> PROMPT: Some of the lines below need repeating. Reproduce exactly those between the lines holding "m = jnp.mean(x, axis=axis, keepdims=True)" and "1e-12) * 0.953939", inclusive.

> SUPPLIED DATA:

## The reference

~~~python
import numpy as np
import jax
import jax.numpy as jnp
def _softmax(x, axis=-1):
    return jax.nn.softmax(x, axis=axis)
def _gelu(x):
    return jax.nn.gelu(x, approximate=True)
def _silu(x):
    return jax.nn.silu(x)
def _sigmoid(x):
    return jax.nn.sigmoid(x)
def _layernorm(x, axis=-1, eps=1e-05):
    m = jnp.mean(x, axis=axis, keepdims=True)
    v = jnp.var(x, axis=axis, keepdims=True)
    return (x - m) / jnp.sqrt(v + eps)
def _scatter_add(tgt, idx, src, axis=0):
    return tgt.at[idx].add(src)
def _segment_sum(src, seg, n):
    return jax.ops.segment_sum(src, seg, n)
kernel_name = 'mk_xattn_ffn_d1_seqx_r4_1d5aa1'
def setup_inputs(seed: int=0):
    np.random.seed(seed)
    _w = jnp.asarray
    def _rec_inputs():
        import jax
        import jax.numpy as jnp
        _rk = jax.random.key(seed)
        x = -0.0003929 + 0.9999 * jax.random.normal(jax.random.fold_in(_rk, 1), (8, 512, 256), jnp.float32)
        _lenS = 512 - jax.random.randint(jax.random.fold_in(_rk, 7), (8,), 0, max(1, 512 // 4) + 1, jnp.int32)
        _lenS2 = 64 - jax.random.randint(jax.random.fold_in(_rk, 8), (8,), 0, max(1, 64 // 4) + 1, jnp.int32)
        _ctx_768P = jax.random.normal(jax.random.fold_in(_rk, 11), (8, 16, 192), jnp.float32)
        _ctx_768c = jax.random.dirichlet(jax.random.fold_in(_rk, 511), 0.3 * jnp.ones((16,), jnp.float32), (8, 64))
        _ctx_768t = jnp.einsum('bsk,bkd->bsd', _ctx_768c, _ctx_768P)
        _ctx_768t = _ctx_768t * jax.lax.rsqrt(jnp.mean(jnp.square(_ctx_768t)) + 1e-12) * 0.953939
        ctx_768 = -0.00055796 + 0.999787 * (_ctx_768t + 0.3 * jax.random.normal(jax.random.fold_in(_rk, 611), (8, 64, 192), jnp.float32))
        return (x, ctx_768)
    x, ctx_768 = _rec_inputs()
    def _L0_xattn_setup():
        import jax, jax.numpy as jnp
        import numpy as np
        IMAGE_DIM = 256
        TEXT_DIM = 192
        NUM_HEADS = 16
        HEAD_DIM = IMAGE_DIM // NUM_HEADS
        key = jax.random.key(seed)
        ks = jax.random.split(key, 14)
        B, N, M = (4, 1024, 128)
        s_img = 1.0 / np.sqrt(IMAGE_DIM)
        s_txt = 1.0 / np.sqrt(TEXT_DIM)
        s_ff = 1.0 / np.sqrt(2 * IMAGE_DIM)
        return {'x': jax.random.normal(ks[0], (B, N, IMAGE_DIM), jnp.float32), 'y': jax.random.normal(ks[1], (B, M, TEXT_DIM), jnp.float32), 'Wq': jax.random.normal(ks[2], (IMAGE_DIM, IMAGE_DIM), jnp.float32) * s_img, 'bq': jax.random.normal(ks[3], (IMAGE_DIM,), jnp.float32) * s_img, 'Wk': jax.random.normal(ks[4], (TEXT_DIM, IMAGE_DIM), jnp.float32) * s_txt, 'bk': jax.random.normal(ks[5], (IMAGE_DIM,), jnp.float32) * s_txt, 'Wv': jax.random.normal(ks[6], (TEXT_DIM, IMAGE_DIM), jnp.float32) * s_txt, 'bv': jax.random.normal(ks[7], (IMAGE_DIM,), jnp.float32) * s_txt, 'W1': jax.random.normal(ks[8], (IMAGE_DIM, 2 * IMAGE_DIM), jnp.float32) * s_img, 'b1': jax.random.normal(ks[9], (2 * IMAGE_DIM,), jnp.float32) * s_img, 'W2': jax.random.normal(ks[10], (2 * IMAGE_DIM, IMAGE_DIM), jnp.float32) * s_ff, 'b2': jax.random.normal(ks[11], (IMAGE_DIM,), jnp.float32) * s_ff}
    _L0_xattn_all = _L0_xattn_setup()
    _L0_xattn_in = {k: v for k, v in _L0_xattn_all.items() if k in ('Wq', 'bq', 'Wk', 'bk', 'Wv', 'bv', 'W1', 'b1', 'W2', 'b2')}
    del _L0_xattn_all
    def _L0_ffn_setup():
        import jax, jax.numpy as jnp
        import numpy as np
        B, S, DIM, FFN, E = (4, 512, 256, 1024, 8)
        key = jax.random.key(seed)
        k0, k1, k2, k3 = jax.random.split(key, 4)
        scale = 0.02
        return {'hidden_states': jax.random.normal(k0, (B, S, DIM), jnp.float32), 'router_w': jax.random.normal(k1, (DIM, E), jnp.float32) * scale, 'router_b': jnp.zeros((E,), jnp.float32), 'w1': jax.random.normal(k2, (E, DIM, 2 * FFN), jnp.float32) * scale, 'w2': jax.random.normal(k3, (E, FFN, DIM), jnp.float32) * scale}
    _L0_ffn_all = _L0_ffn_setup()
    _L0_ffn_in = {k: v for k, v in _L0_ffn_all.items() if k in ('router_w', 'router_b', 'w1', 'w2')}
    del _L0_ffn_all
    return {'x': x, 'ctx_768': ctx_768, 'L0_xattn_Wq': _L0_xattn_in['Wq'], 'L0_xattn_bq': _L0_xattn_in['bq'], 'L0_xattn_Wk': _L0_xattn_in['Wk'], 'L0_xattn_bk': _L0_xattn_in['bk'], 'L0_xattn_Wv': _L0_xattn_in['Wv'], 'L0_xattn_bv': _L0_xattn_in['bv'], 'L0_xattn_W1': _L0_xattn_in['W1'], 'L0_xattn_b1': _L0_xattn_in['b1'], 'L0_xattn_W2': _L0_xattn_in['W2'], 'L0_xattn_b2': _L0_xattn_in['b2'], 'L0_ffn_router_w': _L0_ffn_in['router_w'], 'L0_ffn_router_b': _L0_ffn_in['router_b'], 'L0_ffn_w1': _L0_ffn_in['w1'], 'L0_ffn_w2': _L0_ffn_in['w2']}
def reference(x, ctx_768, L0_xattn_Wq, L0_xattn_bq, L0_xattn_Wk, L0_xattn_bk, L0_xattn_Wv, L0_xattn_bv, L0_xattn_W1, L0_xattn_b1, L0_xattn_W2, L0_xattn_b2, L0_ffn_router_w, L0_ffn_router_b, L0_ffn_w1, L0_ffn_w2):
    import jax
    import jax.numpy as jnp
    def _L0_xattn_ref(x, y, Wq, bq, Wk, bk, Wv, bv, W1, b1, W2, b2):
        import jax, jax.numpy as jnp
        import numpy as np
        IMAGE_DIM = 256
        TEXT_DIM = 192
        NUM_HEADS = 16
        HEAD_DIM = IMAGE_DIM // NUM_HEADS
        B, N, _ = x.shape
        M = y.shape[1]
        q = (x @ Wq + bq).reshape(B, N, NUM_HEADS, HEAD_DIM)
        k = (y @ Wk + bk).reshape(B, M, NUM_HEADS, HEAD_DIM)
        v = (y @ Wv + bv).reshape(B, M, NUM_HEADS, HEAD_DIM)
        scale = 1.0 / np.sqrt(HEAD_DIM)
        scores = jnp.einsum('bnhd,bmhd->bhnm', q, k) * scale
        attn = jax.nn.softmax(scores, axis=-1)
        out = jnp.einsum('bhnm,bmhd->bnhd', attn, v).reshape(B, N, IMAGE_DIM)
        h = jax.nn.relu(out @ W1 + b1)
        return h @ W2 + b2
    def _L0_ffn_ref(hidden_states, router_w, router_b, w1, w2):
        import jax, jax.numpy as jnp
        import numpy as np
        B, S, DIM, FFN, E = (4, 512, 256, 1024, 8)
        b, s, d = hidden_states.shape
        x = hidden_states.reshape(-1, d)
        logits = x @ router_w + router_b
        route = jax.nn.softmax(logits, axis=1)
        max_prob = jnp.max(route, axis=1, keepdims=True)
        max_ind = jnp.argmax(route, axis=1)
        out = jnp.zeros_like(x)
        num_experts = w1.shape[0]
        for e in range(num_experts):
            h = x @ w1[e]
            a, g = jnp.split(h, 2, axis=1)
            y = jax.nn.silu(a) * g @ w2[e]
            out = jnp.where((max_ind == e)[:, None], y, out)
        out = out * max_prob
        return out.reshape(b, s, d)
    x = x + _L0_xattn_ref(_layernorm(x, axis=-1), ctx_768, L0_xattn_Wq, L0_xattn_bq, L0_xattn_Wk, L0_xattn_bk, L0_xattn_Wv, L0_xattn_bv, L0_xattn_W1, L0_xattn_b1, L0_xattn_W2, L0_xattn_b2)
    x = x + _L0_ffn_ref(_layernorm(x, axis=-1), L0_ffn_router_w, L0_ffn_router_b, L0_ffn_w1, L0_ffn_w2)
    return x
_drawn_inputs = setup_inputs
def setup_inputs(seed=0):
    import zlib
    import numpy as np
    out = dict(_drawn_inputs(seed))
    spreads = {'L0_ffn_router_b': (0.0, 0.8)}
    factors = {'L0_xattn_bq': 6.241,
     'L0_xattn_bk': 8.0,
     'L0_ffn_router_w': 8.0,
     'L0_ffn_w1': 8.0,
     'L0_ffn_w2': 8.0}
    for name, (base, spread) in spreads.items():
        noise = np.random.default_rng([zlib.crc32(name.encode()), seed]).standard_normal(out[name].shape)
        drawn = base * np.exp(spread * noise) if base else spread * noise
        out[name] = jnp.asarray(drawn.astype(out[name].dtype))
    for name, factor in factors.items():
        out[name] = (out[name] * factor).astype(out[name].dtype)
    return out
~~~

> ANSWER TO THIS PROBLEM:
    m = jnp.mean(x, axis=axis, keepdims=True)
    v = jnp.var(x, axis=axis, keepdims=True)
    return (x - m) / jnp.sqrt(v + eps)
def _scatter_add(tgt, idx, src, axis=0):
    return tgt.at[idx].add(src)
def _segment_sum(src, seg, n):
    return jax.ops.segment_sum(src, seg, n)
kernel_name = 'mk_xattn_ffn_d1_seqx_r4_1d5aa1'
def setup_inputs(seed: int=0):
    np.random.seed(seed)
    _w = jnp.asarray
    def _rec_inputs():
        import jax
        import jax.numpy as jnp
        _rk = jax.random.key(seed)
        x = -0.0003929 + 0.9999 * jax.random.normal(jax.random.fold_in(_rk, 1), (8, 512, 256), jnp.float32)
        _lenS = 512 - jax.random.randint(jax.random.fold_in(_rk, 7), (8,), 0, max(1, 512 // 4) + 1, jnp.int32)
        _lenS2 = 64 - jax.random.randint(jax.random.fold_in(_rk, 8), (8,), 0, max(1, 64 // 4) + 1, jnp.int32)
        _ctx_768P = jax.random.normal(jax.random.fold_in(_rk, 11), (8, 16, 192), jnp.float32)
        _ctx_768c = jax.random.dirichlet(jax.random.fold_in(_rk, 511), 0.3 * jnp.ones((16,), jnp.float32), (8, 64))
        _ctx_768t = jnp.einsum('bsk,bkd->bsd', _ctx_768c, _ctx_768P)
        _ctx_768t = _ctx_768t * jax.lax.rsqrt(jnp.mean(jnp.square(_ctx_768t)) + 1e-12) * 0.953939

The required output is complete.